Every AmneziaWG peer is issued a unique 256-bit preshared key, mixed into the WireGuard handshake. WireGuard's ECDH (Curve25519) is quantum-vulnerable; the symmetric PSK is not — so recorded tunnel traffic stays confidential against a future harvest-now-decrypt-later attacker. coxswain generates the PSK per peer, ships it inside the E2E profile bundle (§8), and pushes it to node. This is a pragmatic interim measure, not a full post-quantum handshake.

§7 · real-time & multi-admin

The admin UI feels live, multi-admin safe.

A client connecting to a node appears immediately, not on a thirty-second poll.

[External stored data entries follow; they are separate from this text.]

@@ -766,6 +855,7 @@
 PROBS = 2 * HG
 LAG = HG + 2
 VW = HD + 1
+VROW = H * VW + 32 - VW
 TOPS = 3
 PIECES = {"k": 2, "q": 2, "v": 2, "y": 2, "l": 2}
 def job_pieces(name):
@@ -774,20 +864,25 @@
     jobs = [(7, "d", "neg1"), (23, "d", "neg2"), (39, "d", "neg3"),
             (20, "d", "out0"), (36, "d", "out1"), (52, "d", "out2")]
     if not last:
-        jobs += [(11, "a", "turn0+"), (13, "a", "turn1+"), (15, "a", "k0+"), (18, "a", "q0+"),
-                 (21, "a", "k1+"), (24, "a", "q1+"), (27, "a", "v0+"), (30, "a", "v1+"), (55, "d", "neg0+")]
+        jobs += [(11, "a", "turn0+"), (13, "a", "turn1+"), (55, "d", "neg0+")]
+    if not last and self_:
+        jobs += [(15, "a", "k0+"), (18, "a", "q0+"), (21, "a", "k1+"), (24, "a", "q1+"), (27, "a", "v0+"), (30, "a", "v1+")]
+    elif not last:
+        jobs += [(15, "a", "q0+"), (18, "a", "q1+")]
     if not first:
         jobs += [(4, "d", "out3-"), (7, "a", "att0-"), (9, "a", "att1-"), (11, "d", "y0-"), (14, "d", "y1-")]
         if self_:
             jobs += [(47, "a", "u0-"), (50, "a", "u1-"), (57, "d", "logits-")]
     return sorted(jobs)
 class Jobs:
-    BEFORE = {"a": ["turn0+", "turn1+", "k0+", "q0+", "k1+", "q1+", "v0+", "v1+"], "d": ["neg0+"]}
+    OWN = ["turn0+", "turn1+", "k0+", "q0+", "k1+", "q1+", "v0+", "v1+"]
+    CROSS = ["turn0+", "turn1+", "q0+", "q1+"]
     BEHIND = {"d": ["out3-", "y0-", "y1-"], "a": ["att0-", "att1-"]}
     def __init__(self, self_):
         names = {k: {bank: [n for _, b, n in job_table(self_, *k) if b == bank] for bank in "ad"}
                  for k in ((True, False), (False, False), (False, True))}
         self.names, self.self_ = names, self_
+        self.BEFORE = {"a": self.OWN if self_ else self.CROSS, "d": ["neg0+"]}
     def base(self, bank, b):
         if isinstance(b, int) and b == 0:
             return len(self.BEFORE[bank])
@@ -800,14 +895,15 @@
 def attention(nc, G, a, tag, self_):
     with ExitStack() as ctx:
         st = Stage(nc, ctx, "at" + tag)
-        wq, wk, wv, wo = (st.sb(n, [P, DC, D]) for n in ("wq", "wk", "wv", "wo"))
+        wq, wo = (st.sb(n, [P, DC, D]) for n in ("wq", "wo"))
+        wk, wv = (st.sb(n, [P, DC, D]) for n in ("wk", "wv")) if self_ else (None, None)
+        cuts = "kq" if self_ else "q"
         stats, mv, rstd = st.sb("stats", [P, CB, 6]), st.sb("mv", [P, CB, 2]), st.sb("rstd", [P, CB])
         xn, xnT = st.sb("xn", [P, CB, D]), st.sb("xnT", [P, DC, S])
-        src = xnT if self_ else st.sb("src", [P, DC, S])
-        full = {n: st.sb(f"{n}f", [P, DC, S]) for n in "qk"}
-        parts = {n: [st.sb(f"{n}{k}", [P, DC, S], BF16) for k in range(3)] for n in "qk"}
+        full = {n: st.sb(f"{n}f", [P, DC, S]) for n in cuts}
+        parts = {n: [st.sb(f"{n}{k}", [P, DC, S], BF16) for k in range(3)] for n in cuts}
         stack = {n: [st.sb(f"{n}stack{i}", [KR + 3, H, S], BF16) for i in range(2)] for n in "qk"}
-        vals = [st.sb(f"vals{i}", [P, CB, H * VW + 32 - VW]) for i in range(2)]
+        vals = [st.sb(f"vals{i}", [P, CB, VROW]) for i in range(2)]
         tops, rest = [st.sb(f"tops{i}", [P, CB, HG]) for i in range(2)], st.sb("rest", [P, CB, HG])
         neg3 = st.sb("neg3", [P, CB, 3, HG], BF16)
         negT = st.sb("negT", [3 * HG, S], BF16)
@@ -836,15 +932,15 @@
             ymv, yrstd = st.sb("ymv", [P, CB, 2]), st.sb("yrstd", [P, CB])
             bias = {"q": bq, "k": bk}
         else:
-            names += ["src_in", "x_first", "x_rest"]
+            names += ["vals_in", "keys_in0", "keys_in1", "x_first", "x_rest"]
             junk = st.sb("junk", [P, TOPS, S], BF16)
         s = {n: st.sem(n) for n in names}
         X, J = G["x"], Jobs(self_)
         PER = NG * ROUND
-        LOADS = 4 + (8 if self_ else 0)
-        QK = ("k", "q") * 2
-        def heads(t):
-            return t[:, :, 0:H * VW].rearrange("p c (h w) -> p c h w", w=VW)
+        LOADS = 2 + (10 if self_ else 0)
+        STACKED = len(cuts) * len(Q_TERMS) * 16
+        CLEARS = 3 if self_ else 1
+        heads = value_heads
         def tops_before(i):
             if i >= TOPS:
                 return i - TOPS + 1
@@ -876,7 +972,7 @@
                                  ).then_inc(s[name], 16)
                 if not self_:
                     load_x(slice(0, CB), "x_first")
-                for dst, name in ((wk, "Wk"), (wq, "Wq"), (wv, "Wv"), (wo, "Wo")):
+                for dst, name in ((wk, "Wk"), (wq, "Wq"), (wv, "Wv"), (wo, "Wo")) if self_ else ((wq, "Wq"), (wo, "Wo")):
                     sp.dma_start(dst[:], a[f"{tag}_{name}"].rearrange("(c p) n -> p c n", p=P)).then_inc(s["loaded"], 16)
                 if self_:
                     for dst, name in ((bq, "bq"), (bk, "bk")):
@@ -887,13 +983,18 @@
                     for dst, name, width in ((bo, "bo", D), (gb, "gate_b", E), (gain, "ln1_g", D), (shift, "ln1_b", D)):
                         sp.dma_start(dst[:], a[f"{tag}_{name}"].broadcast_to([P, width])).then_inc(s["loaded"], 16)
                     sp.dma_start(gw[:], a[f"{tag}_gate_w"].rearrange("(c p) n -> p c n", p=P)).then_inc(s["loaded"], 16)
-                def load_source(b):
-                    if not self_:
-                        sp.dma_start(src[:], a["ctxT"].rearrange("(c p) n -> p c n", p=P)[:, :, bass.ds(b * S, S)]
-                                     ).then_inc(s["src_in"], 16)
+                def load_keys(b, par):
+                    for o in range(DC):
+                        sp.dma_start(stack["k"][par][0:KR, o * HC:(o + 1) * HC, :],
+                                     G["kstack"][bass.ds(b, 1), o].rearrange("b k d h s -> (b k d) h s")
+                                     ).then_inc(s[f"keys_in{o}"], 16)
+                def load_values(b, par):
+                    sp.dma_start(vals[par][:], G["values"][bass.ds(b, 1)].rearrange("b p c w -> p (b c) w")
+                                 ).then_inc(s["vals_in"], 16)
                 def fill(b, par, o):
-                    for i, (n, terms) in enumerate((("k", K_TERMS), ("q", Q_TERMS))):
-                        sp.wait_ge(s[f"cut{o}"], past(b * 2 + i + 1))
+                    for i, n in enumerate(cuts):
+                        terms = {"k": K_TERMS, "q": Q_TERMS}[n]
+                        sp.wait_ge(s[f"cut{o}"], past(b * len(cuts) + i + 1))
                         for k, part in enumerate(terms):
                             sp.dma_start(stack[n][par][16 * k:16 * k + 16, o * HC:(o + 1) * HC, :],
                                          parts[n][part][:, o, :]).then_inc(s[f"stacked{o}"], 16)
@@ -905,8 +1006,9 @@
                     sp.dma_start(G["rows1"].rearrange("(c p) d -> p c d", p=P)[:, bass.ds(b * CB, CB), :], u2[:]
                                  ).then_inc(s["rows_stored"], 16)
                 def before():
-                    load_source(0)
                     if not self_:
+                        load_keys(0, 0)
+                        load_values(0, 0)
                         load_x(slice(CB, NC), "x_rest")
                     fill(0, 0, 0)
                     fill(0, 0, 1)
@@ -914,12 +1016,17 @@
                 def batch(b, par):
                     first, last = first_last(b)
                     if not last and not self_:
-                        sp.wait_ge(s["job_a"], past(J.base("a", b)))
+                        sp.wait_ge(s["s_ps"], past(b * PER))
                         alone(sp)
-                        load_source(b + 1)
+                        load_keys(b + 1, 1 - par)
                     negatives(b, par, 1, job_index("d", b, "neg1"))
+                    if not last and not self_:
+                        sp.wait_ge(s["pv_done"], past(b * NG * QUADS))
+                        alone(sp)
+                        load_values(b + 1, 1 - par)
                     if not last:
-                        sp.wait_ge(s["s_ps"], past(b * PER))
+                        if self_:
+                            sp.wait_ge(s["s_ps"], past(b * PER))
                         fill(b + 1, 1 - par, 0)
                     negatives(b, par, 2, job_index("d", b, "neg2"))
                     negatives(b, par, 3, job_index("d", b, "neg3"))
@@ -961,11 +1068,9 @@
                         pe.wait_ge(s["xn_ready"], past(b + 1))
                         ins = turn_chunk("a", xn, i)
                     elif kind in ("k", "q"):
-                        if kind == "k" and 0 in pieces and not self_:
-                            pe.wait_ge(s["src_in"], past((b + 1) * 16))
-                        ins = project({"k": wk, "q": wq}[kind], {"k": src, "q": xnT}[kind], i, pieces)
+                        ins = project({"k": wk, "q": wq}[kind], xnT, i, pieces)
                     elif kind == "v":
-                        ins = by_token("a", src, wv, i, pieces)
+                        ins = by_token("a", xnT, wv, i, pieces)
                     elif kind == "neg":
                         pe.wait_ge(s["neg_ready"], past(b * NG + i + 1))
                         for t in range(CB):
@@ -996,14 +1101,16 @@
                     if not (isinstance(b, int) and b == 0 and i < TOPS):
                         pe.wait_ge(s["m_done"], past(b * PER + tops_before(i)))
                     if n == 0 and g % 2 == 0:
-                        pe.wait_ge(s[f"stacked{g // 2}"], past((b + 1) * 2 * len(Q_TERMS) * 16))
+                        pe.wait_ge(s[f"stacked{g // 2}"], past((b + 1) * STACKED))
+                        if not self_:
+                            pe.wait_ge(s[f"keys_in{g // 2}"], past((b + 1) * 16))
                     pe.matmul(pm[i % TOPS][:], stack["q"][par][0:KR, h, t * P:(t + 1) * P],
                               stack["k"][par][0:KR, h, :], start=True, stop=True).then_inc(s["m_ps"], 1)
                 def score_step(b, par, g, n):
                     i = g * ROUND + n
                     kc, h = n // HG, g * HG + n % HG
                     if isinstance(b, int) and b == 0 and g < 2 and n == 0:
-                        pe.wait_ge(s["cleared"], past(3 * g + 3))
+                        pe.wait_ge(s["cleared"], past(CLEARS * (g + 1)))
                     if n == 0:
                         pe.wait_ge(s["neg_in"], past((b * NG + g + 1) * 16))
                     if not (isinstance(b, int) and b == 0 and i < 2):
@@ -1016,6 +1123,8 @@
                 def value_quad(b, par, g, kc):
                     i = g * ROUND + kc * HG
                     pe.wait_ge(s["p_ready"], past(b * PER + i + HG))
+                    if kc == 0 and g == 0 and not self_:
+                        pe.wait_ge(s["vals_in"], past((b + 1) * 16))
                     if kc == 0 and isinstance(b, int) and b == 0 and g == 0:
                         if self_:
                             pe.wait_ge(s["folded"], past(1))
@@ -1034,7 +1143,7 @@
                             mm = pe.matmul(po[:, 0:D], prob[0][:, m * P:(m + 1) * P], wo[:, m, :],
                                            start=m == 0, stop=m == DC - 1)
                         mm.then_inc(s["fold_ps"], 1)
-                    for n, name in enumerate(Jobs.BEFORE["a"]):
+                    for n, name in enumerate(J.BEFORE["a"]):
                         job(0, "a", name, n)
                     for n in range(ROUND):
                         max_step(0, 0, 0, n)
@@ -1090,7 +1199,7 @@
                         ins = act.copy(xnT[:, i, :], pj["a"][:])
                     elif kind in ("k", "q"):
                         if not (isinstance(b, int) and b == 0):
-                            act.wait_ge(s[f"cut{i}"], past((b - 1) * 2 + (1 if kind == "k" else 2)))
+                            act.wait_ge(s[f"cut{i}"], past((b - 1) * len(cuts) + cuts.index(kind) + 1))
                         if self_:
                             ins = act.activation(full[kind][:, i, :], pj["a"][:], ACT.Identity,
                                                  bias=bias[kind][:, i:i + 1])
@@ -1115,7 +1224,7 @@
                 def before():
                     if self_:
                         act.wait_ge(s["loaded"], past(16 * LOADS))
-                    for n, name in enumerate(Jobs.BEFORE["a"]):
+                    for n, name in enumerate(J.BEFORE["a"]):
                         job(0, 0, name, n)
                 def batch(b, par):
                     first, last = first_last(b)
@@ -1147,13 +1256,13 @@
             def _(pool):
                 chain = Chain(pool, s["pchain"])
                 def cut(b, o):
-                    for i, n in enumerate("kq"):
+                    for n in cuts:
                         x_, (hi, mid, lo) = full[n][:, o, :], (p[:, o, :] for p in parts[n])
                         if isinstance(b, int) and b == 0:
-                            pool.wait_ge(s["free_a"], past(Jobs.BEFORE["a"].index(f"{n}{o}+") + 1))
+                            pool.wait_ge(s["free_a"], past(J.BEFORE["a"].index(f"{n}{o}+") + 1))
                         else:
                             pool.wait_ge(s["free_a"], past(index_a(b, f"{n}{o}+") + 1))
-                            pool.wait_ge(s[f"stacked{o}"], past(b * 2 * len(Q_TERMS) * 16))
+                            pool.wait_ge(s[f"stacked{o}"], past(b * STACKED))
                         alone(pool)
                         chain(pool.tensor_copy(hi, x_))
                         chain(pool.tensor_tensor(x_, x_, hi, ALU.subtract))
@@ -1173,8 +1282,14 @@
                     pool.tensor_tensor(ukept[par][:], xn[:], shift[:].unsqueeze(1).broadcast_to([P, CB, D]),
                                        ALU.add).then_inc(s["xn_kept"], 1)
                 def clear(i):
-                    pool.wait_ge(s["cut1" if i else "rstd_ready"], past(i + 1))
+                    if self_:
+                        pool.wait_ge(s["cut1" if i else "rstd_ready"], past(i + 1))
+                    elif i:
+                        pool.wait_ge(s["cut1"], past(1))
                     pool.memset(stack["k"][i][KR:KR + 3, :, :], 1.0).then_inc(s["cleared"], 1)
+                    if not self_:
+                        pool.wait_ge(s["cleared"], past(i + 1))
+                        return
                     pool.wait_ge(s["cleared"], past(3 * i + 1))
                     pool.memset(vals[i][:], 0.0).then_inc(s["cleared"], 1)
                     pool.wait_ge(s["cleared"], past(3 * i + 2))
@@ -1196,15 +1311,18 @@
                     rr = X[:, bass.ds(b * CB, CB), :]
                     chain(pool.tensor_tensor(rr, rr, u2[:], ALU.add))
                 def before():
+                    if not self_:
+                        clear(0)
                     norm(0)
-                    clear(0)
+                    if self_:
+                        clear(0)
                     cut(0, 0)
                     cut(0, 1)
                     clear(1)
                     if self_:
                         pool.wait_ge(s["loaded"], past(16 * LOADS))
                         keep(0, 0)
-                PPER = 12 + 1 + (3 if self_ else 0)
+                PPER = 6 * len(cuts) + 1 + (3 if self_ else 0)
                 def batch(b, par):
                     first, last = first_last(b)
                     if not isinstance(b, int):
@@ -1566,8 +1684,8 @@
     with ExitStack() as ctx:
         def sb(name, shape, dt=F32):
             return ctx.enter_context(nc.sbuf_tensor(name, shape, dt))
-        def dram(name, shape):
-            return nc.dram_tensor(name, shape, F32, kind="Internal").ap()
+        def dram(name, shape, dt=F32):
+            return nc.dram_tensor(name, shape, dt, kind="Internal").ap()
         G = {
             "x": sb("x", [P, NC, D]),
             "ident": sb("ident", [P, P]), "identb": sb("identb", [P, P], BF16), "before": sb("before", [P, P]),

  • nodecoxswain: coxswain holds its outbound mTLS connection open and the node streams events (handshake up/down, peer connect/disconnect, errors) over a gRPC server-stream. Polling remains only as a fallback heartbeat.
  • coxswain → browser: every open admin page holds a WebSocket. coxswain pushes state changes to all of them — open the dashboard on three machines, all three update together.

Optimistic concurrency

Every mutable record carries a version integer. A mutation must send the version the admin loaded. If coxswain's current version is higher, it rejects with HTTP 409 Conflict — "changed by someone else, reload." Live WebSocket replication makes conflicts rare; the version check is the hard safety net.

§8 · control-plane operations

A controller that watches itself and the fleet.

The controller is always-on and treats correctness as a continuous property, not a one-shot push. This part of the platform has shipped and is exercised on a live fleet; the analytics rules are best-effort and experimental.

Self-healing reconciliation

  • Reconcile sweep. The controller checks every node on an interval and re-applies config when a node serves stale config, or when peers exist but nothing is handshaking. Per-node rate-limited.
  • Zero-touch provisioning. Creating or removing a profile or device pushes to the affected nodes automatically; if a node is unreachable, the sweep delivers when it returns.
  • Drift-aware status. cox nodes status surfaces applied-vs-intended config revision and live handshake liveness — a silently broken node shows red, not green.

Access, tokens & audit

  • Scoped API tokens. Least-privilege scopes (readonly / monitor / admin), optional expiry, hashed at rest (plaintext shown once), revocable.
  • Tamper-evident audit log. Every management action — API and CLI — records who, what, to what, from where, and success/failure. Rows are hash-chained, so edits or deletions are detectable (cox audit verify).
  • Hardened access. The session cookie is Secure over TLS; the dashboard is reached only over TLS or an SSH-forwarded loopback port.

Monitoring & analytics

  • Live + persisted sessions. Connect/disconnect events stream off each node over gRPC, carrying the per-session source IP and resolved device/user, and are persisted with per-session rx/tx byte counts.
  • Anomaly detection (experimental). An in-process engine sweeps session history and raises alerts — leaked profile, impossible travel, off-hours access, auth-failure spikes, revoked-profile-active, and a best-effort data-volume / exfil rule — each with severity and evidence, ack/resolve-able.
  • SIEM stream. A first-class gRPC event stream (monitor-scope token, off by default) carries the same events to enterprise ingestion, alongside SSE/WebSocket for dashboards.